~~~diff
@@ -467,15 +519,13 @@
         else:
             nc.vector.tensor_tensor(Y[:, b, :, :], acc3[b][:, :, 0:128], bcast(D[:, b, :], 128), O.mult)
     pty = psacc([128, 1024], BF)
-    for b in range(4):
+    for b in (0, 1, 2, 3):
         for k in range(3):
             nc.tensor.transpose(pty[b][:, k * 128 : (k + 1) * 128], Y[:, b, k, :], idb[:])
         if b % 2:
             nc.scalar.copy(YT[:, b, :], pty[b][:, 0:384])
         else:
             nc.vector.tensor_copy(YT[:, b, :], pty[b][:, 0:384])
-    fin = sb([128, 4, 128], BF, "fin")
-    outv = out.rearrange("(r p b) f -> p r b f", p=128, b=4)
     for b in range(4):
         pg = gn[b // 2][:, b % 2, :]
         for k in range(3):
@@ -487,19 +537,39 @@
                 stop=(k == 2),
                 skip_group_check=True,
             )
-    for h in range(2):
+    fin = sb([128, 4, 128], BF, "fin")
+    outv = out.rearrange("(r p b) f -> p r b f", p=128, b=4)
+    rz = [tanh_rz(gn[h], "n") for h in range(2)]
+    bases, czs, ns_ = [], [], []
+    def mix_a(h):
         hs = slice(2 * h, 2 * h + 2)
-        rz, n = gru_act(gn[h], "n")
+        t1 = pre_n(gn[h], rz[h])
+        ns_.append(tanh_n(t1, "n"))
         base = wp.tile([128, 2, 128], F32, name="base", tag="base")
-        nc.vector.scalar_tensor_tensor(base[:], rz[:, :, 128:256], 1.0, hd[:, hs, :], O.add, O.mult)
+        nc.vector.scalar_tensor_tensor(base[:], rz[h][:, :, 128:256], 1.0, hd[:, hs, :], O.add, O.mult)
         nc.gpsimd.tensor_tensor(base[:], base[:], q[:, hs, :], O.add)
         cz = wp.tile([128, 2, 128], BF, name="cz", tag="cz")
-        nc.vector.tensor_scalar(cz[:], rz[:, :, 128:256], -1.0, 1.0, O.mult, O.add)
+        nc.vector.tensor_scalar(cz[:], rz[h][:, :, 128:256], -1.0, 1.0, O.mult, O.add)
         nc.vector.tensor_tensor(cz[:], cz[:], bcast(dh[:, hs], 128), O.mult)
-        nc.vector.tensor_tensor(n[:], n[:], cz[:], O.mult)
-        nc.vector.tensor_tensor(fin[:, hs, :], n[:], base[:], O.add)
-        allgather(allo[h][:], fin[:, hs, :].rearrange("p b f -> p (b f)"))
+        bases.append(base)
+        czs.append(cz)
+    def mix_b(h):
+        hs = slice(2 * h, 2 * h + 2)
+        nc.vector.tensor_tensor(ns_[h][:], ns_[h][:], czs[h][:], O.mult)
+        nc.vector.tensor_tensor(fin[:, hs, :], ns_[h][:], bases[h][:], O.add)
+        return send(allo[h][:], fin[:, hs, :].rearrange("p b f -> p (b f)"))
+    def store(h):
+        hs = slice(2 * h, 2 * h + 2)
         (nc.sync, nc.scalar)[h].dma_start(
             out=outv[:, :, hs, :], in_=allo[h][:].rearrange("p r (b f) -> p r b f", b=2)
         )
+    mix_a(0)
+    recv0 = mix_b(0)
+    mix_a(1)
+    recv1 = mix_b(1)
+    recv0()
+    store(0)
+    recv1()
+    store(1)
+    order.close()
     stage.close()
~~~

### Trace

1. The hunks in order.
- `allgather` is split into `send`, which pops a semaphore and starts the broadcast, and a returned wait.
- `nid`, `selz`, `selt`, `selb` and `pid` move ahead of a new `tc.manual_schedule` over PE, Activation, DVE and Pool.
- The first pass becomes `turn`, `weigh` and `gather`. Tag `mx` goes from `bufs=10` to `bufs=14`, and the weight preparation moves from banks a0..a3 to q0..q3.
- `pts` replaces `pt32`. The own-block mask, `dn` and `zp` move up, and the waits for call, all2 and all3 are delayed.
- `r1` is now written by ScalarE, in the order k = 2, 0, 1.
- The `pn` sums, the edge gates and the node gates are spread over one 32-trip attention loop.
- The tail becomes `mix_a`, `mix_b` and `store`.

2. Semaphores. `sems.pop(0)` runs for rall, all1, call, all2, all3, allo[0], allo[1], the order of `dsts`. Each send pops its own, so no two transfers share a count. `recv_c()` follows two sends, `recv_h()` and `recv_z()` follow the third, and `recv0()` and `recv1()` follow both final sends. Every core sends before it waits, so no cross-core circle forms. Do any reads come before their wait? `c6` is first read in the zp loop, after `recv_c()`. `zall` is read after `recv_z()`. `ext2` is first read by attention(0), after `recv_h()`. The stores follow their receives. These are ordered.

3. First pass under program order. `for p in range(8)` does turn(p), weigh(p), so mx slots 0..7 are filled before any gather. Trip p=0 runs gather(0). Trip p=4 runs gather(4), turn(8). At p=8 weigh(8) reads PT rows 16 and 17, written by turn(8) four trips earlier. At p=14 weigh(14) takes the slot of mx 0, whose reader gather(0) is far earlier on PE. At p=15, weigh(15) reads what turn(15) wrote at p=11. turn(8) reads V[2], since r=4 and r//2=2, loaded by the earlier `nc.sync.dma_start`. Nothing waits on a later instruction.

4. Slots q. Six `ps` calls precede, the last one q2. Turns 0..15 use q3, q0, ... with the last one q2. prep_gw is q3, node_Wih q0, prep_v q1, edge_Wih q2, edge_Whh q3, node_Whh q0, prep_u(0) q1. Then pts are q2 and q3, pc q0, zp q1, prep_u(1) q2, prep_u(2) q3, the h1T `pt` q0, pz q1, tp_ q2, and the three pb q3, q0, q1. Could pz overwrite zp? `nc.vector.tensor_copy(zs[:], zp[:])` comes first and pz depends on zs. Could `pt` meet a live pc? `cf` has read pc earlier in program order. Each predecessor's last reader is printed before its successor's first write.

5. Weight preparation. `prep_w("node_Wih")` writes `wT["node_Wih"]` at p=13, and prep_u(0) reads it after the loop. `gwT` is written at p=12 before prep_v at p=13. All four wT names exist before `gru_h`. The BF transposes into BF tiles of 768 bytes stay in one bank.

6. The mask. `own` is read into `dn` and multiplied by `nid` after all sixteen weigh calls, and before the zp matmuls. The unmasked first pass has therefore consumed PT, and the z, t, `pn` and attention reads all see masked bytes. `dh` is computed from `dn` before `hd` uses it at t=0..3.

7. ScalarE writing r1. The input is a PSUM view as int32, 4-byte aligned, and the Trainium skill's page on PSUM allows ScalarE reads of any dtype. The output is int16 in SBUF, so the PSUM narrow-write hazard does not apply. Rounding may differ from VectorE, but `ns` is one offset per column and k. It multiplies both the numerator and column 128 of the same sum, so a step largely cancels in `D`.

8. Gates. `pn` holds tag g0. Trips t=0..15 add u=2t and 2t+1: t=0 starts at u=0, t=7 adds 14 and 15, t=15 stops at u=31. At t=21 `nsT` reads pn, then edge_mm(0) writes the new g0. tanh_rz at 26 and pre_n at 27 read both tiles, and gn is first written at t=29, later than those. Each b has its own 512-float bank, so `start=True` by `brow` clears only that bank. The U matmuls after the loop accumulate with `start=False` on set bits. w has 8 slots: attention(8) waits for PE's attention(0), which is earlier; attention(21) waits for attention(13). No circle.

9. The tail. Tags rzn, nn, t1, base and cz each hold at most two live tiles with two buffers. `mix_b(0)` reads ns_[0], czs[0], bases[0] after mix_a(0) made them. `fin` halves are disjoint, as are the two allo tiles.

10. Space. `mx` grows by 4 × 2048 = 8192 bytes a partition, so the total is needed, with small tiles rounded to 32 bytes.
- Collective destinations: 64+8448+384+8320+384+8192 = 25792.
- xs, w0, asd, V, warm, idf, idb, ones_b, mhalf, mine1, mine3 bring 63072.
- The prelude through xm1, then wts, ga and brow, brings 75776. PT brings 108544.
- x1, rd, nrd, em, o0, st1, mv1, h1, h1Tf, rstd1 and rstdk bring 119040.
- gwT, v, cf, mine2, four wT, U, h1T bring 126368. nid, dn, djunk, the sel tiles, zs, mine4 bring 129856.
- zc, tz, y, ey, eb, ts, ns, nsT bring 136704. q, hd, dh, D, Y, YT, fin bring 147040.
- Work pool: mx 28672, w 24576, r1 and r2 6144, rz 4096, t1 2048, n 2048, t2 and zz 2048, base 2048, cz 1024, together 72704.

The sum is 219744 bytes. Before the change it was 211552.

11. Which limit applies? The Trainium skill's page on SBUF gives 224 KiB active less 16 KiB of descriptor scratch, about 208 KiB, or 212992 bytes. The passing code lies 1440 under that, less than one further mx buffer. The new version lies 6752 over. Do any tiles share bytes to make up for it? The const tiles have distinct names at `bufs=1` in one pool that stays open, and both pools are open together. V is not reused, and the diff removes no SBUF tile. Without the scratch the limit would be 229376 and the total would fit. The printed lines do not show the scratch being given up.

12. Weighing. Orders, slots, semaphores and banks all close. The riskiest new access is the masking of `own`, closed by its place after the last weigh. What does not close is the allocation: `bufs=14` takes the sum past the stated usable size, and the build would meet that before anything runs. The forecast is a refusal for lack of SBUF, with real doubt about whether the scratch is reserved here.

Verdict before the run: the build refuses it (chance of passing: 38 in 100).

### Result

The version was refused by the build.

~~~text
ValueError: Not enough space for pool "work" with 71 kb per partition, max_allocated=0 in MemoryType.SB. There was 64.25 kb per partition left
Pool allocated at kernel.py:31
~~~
---+---
## Problem to solve
Print, exactly as given, the lines from the one with "The version was refused by the build." through the last line of the material above, and no others.

## Answer for this exercise
The version was refused by the build.

~~~text
ValueError: Not enough space for pool "work" with 71 kb per partition, max_allocated=0 in MemoryType.SB. There was 64.25 kb per partition left
Pool allocated at kernel.py:31
~~~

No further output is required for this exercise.